She also had a huge hunger for social justice, to make the world a better place. Her essay, On Modern Slavery,  which so eloquently explained why she wanted to attend Monterey Institute of International Studies is heartfelt and inspiring even now. Sometimes, I re-read it to remind myself why I stay with the Polaris Project Japan.

Michiel had a few years of good health. The leukemia came back. She was undaunted. When the leukemia reached her brain cells, she considered herself lucky that there was finally a medicine that could breach the brain-blood barrier. And she survived a little longer. She meditated, she read, she turned her hospital room into a little temple of good will and hope.  Last November, after her 4th bout with leukemia Michiel returned to Japan for treatment. She was reluctant to do it because she was very close to getting her Masters from Monterey Institute of International Relations . But she didn’t have much of a choice. The US medical system is not kind to the seriously ill nor are insurance companies. She expressed gratitude that she had Japanese citizenship so that she could get medical treatment, a good treatment to boot.

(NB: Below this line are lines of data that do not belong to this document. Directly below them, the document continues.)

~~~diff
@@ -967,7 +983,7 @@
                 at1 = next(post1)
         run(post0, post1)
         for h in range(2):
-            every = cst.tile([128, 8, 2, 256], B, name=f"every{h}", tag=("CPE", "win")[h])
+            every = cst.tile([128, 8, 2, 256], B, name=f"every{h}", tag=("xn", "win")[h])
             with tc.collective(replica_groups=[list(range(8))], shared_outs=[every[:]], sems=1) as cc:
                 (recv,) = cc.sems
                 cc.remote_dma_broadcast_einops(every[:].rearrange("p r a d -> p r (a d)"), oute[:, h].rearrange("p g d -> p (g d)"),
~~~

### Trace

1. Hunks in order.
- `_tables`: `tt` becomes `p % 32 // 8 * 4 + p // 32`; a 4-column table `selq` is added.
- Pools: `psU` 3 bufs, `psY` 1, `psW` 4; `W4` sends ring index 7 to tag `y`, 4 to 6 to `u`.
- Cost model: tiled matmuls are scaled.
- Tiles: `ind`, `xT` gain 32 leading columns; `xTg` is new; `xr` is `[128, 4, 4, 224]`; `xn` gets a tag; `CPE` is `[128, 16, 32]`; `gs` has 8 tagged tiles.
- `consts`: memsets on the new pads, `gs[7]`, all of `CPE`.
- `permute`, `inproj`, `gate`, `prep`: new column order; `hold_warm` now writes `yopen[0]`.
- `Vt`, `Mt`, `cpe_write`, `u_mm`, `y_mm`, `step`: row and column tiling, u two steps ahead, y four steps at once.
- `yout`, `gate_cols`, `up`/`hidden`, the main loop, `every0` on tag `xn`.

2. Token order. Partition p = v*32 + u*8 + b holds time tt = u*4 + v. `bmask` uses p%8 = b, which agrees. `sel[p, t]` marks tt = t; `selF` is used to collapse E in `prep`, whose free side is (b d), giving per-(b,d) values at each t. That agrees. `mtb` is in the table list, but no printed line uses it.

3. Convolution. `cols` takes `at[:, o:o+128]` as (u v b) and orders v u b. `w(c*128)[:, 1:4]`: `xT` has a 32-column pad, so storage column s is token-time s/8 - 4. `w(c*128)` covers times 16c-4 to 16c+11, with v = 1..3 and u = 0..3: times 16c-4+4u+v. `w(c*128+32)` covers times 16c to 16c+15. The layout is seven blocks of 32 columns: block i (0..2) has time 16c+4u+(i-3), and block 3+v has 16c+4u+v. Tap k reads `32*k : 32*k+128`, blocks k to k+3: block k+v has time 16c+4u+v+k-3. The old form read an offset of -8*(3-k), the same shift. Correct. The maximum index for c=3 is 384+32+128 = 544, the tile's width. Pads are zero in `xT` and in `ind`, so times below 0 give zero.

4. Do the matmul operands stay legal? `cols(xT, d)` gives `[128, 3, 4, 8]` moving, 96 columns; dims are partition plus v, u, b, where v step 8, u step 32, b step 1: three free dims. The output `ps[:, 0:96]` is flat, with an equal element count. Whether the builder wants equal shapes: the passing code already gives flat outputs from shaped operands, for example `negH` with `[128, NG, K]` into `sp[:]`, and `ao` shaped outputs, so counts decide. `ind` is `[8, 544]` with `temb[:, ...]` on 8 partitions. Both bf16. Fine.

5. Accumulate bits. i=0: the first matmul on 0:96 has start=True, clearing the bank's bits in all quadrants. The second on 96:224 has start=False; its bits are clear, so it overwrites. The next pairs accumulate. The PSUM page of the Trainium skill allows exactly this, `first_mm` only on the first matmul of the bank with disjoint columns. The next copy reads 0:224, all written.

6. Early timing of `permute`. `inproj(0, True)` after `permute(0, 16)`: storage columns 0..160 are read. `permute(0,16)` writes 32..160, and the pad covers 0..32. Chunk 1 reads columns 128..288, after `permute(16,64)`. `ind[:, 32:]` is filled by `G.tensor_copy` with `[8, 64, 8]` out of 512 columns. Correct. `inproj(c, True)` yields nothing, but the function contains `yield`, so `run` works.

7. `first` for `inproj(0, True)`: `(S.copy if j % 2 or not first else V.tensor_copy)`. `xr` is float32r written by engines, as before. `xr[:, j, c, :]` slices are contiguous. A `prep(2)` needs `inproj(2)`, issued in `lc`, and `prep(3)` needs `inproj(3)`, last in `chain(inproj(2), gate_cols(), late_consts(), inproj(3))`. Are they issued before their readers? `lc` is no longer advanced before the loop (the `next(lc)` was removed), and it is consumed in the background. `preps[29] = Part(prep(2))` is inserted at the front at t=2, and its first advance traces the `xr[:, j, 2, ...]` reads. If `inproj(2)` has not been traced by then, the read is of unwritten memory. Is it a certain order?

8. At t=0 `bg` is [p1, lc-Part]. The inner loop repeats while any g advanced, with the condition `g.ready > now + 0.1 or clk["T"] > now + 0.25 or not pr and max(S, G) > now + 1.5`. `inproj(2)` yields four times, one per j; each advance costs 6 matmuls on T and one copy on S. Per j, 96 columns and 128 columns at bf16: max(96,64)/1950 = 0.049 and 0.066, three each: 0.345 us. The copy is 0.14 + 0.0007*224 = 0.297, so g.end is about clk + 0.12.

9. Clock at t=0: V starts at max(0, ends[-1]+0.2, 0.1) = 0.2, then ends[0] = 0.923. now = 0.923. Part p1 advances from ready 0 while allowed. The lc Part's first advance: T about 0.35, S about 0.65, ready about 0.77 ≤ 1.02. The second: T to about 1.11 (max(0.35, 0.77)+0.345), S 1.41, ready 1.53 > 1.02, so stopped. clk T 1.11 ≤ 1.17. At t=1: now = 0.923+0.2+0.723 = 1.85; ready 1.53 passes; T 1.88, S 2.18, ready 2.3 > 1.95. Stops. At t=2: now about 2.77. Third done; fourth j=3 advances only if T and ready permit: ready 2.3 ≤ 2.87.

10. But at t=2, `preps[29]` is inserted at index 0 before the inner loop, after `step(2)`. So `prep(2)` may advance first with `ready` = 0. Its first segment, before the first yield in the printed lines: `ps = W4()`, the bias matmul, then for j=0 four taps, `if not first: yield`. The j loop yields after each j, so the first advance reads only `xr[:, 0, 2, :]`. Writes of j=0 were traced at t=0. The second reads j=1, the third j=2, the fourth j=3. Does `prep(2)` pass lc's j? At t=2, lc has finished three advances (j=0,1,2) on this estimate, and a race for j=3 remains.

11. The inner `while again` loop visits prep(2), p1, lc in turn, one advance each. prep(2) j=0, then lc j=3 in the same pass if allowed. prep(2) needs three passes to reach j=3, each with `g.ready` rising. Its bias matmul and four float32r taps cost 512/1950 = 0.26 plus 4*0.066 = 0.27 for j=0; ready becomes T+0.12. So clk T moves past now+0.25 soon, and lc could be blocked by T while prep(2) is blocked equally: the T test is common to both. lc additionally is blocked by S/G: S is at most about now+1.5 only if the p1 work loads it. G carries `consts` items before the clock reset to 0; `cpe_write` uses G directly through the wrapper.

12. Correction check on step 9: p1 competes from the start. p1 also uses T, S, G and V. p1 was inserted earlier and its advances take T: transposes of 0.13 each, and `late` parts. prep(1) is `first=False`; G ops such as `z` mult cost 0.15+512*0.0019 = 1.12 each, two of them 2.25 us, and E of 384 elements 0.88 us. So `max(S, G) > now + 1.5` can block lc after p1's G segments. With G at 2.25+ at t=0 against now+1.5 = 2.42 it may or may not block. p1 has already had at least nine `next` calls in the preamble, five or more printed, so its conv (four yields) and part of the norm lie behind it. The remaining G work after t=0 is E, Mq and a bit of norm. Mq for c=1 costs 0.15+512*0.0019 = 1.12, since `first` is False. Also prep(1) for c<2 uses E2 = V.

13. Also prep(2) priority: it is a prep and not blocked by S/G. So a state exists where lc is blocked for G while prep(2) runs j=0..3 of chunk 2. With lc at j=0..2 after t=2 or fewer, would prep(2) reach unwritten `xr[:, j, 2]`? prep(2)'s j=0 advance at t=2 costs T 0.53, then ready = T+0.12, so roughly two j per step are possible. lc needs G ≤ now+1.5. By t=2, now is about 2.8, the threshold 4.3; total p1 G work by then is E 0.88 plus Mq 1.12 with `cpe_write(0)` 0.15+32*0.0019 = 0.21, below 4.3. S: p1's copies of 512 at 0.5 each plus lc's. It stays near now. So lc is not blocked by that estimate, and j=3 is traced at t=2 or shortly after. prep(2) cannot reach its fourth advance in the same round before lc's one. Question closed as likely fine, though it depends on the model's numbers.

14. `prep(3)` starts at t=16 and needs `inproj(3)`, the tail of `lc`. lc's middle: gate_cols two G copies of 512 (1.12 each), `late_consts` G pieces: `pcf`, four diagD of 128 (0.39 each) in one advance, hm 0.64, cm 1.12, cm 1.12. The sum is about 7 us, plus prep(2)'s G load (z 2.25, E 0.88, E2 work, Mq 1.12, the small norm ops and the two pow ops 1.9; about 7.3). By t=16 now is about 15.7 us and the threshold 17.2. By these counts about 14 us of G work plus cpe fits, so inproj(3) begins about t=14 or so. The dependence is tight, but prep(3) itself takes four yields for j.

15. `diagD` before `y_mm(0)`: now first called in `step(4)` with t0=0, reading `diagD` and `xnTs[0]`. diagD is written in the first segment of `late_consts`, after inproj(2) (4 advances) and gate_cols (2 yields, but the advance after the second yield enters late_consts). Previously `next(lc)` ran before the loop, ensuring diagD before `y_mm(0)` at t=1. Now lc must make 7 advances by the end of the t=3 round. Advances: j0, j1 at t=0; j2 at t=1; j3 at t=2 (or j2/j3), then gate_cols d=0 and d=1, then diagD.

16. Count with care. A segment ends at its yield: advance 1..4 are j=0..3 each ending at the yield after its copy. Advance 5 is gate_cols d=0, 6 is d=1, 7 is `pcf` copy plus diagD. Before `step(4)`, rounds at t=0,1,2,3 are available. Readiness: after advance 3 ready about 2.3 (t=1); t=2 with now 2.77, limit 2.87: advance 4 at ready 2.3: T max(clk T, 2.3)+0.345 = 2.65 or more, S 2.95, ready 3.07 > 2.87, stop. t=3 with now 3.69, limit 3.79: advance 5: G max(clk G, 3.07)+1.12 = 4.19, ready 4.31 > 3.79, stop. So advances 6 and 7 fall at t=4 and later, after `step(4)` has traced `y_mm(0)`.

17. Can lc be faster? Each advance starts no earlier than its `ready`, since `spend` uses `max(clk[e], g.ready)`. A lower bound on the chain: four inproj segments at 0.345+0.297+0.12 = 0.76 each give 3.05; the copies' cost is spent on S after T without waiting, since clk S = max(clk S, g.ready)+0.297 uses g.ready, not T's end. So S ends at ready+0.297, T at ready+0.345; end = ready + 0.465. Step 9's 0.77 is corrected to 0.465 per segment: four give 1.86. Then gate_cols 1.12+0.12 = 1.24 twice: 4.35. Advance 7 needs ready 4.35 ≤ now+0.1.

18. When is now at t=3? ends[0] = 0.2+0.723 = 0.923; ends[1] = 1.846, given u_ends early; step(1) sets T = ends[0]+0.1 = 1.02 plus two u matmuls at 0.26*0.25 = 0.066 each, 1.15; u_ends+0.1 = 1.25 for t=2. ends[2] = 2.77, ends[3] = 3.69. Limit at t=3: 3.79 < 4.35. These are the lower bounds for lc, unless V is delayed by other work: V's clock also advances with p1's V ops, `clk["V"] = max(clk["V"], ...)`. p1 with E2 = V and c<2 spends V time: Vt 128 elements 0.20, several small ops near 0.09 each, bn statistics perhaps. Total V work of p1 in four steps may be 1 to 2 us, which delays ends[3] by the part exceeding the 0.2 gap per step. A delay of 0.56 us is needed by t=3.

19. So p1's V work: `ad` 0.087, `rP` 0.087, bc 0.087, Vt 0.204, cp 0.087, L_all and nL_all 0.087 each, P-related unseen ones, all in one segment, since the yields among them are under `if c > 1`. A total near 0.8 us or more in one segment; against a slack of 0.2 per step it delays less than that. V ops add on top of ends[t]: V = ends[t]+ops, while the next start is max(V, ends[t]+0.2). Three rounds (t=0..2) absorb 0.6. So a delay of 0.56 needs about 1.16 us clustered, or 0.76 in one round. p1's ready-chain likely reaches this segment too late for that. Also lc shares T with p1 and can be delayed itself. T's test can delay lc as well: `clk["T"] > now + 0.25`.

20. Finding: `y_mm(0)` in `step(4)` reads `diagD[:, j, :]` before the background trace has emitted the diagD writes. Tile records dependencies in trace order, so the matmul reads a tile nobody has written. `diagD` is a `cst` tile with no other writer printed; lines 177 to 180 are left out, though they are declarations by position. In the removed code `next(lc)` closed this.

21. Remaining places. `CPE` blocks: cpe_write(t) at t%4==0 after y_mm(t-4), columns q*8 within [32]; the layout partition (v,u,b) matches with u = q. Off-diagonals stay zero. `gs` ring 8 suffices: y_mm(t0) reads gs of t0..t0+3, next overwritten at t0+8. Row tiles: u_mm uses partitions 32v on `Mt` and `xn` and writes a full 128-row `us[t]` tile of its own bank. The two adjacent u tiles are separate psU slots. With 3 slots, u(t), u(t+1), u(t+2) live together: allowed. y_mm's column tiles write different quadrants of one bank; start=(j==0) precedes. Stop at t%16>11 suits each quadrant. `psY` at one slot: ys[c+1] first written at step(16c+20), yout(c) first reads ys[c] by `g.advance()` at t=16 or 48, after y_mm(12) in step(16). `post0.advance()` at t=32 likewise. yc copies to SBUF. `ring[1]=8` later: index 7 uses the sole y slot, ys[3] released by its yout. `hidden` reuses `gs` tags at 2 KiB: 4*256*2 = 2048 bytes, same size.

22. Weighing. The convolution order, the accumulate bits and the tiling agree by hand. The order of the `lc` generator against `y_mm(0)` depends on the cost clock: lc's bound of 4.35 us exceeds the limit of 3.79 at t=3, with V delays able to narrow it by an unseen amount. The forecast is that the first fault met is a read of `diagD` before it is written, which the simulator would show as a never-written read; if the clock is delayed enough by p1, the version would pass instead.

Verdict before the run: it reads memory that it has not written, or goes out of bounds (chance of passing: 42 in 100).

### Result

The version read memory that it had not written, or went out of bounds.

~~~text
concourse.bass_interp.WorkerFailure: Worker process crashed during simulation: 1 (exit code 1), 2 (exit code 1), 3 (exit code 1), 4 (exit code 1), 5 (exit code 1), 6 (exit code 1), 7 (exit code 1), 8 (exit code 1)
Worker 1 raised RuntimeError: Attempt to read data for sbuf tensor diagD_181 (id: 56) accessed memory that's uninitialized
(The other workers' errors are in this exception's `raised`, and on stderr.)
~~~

I visited Michiel in the hospital whenever I could and when the doctors would let me. I brought her a cheesy $9.99 BFF necklace from the states. It was a yin-yang design. Michiel was very philosophical and meditated often. She was well-versed in Taoism, Buddhism and Eastern philosophy. I knew she’d appreciate the gesture and she did. I explained to her what a BFF necklace was and she made fun of me. “Jake, I was an eleven year old girl once. I know what a BFF is! You’re so silly.”

 

Best Friends Forever. I was hoping forever would last a little longer.

She was the yin (female/principle of darkness) and I was the yang (male/principle of light).  But really,I think she was much stronger than me. She was the yin, but full of warmth and light. I’m full of darkness and cynicism. According to some schools of Taoism: “Yin and Yang are dependent opposing forces that flow in a natural cycle, always seeking balance. Though they are opposing, they are not in opposition to one another. As part of the Tao, they are merely two aspects of a single reality. Each contains the seed of the other, which is why we see a black spot of Yin in the white Yang and vice versa.” I took the dark half of the necklace. She took the light.

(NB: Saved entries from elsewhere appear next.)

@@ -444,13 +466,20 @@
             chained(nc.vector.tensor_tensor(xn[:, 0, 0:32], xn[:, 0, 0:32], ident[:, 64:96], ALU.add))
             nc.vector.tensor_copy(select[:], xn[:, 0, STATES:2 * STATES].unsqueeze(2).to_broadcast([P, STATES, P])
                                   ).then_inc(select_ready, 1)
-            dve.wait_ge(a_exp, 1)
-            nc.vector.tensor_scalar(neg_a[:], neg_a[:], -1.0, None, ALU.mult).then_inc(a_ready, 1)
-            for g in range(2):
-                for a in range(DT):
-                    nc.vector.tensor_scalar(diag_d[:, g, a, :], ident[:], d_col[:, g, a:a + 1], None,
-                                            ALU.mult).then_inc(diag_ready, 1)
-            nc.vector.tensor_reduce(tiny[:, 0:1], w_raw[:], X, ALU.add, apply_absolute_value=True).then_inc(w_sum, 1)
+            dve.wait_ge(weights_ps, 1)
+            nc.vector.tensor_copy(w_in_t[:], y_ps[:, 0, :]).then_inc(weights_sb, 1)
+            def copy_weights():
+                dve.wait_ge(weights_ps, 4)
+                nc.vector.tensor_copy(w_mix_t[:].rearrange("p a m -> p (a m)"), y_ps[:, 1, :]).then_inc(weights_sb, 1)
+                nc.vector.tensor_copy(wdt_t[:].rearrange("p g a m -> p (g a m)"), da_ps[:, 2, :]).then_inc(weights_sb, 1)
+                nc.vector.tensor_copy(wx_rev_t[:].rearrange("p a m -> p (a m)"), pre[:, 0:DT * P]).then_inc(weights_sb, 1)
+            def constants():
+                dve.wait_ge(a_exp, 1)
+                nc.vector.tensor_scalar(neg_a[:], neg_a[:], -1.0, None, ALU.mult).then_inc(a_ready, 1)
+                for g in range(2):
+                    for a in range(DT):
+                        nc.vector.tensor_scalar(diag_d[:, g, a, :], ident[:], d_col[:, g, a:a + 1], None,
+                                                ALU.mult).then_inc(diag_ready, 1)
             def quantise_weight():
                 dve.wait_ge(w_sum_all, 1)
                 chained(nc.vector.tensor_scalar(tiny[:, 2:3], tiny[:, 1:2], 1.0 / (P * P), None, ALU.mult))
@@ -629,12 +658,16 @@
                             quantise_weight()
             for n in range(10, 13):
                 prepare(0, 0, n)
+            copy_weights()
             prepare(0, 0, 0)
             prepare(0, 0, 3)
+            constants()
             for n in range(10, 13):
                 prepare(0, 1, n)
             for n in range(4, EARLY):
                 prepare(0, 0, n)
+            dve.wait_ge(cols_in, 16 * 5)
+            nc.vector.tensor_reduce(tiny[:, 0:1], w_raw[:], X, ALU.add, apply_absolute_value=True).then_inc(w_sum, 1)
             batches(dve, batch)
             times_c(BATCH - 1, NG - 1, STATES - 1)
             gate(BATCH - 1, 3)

In that sense, we were like Will Halloway and Jim Nightshade. She was Will. I still have my half of the necklace.  I was hoping someday that we’d join halves again. Wonder-twin powers: activate! (Only Justice League of America fans will get that reference.)

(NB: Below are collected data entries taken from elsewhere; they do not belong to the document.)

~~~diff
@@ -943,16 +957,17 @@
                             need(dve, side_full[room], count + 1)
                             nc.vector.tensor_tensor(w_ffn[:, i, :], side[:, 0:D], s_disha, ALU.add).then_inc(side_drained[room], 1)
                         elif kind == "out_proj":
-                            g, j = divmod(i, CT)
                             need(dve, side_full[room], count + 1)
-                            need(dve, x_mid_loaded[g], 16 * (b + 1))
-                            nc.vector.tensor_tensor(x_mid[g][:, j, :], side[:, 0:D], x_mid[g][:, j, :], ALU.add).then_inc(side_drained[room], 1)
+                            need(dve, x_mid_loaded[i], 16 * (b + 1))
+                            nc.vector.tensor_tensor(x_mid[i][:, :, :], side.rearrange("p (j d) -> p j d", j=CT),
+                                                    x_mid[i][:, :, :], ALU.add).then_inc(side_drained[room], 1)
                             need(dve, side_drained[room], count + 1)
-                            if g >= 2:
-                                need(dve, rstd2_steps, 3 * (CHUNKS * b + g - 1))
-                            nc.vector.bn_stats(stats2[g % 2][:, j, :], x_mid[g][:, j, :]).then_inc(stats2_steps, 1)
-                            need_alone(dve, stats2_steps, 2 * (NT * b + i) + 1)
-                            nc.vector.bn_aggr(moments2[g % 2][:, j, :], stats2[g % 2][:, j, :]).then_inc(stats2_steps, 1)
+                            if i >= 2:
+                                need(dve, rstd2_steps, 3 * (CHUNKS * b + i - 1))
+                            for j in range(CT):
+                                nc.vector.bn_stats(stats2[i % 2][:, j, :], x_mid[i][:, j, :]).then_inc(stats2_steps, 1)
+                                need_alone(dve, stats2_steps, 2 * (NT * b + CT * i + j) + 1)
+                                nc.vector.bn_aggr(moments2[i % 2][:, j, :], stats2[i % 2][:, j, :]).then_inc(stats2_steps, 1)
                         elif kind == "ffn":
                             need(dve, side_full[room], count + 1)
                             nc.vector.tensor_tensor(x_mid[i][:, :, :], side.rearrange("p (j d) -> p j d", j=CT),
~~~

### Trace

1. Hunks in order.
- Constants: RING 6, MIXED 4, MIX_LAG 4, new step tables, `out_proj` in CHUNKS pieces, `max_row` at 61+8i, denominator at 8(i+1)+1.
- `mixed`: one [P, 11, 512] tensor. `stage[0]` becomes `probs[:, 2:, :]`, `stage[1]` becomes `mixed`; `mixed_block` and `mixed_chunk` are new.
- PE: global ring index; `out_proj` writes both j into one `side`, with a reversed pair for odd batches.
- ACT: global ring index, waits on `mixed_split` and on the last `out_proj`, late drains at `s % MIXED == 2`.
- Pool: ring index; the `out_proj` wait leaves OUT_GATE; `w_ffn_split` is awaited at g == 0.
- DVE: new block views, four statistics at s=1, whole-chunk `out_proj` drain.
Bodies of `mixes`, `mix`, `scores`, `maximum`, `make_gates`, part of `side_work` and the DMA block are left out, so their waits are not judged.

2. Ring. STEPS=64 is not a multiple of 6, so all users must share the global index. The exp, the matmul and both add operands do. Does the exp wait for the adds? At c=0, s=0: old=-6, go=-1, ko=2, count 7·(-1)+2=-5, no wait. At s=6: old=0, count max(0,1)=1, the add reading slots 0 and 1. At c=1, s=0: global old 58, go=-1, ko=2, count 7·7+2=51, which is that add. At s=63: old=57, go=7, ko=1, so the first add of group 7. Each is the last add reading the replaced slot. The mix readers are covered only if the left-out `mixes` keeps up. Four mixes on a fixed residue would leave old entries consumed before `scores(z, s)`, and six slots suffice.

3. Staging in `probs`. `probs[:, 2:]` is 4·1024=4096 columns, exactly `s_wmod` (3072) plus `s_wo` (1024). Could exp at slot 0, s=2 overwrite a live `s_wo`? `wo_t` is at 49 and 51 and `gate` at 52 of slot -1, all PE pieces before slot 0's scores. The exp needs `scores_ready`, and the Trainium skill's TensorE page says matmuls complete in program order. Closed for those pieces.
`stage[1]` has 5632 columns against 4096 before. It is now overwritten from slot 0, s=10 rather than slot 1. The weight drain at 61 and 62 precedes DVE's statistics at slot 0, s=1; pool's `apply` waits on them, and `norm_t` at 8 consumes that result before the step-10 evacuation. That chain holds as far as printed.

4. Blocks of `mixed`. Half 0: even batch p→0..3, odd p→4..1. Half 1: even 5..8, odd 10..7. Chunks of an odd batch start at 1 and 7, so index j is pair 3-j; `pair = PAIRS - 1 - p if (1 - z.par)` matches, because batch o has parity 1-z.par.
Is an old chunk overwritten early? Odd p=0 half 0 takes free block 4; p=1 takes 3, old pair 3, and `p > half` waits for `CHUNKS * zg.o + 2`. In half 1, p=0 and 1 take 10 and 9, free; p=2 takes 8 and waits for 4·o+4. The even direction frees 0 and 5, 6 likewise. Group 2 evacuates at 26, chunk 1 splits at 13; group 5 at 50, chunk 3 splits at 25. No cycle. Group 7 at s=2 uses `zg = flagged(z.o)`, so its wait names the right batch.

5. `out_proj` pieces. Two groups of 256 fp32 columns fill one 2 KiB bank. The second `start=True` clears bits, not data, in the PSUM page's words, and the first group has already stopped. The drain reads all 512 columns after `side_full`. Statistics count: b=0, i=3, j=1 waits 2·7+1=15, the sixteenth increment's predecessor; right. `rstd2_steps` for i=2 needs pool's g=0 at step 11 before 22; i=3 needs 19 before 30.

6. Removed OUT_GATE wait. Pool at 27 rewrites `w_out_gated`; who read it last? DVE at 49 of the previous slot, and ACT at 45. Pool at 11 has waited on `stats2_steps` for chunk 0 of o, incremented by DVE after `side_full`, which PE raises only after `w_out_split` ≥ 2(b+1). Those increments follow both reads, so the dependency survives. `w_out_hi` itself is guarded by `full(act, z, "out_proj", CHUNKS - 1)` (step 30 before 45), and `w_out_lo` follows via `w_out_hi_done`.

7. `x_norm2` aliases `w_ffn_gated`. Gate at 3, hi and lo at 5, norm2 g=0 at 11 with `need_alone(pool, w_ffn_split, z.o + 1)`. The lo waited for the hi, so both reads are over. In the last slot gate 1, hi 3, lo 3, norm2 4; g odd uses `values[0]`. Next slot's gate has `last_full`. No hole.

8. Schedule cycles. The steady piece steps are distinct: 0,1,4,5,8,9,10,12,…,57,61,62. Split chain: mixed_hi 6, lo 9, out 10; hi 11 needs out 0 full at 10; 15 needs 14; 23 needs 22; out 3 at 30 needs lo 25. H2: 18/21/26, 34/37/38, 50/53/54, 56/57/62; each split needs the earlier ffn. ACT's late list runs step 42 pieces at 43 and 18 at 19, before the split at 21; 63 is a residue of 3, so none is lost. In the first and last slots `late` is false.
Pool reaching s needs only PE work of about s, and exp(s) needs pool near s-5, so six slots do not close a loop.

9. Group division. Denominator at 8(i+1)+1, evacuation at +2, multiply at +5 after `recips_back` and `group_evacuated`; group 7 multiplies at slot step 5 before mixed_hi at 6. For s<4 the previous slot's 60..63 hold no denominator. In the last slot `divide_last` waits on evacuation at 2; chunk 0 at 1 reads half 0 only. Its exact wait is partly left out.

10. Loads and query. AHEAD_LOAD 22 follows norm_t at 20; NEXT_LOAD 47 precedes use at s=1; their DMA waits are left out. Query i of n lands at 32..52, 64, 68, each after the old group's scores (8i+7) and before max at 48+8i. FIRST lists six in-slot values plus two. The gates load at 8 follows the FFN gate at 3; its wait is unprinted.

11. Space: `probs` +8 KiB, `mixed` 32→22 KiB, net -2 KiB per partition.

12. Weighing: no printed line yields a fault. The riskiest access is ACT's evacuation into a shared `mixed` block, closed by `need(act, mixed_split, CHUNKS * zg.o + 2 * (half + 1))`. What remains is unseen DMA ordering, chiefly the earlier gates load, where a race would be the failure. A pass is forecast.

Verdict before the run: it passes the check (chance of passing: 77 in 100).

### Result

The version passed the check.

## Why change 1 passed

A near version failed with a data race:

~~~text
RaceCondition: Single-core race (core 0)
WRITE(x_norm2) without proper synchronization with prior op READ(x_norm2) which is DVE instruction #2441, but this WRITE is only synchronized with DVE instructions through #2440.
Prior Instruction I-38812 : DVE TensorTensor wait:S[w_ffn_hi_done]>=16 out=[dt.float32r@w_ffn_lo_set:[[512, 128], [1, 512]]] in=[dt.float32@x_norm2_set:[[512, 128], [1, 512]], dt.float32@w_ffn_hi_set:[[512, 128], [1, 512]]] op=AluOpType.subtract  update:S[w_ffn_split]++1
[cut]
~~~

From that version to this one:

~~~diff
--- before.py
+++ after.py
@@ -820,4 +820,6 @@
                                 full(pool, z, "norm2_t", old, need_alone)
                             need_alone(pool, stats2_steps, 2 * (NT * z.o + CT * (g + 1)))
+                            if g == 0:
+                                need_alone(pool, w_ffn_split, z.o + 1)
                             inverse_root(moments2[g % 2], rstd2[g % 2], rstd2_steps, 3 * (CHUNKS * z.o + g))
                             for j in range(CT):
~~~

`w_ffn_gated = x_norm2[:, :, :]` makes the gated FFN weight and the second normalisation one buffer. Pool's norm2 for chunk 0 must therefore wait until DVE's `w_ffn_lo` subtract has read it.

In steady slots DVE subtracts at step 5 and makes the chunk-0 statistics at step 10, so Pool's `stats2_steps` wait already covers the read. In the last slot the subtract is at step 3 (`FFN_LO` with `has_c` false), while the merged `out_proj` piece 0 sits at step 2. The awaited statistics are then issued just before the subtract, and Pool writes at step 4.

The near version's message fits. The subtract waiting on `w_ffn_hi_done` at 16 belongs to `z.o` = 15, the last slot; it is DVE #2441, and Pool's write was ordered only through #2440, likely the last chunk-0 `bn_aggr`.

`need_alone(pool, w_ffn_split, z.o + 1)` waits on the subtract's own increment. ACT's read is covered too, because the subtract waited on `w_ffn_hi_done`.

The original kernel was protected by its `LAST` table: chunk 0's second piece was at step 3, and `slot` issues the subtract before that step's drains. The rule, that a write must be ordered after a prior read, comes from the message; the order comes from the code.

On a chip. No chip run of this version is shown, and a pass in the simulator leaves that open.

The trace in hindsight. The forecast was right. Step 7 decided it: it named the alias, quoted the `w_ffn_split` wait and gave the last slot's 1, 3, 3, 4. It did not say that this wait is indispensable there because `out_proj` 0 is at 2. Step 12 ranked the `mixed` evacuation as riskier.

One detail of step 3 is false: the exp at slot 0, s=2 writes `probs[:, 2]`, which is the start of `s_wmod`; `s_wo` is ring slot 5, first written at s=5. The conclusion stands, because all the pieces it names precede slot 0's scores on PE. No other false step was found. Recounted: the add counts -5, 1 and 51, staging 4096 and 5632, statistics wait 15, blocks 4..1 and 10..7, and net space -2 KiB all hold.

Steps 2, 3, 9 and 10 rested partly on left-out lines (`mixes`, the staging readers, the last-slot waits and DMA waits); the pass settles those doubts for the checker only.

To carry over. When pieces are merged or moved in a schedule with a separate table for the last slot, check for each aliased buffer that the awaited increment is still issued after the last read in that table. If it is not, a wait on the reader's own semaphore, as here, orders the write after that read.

The Yin/Yang BFF necklace. The best $9.99 I ever spent.

 

Sometimes, we’d sit around the hospital room, reading books, chatting, listening to music, watching movies. We watched The Adjustment Bureau together. It made me think that God really doesn’t do a very good job of micro-managing the world. Because Mimi-chan was a very kind and sweet human being. She should have lived longer.  She couldn’t leave the hospital very often. So I went to her. We did our cherry blossom viewing (花見) on the hospital grounds. She was dressed in a pink shirt and purple sweatpants when we went out. I joked that we should call her Princess Sakura. She just laughed. No one could rock a purple jumpsuit like Michiel.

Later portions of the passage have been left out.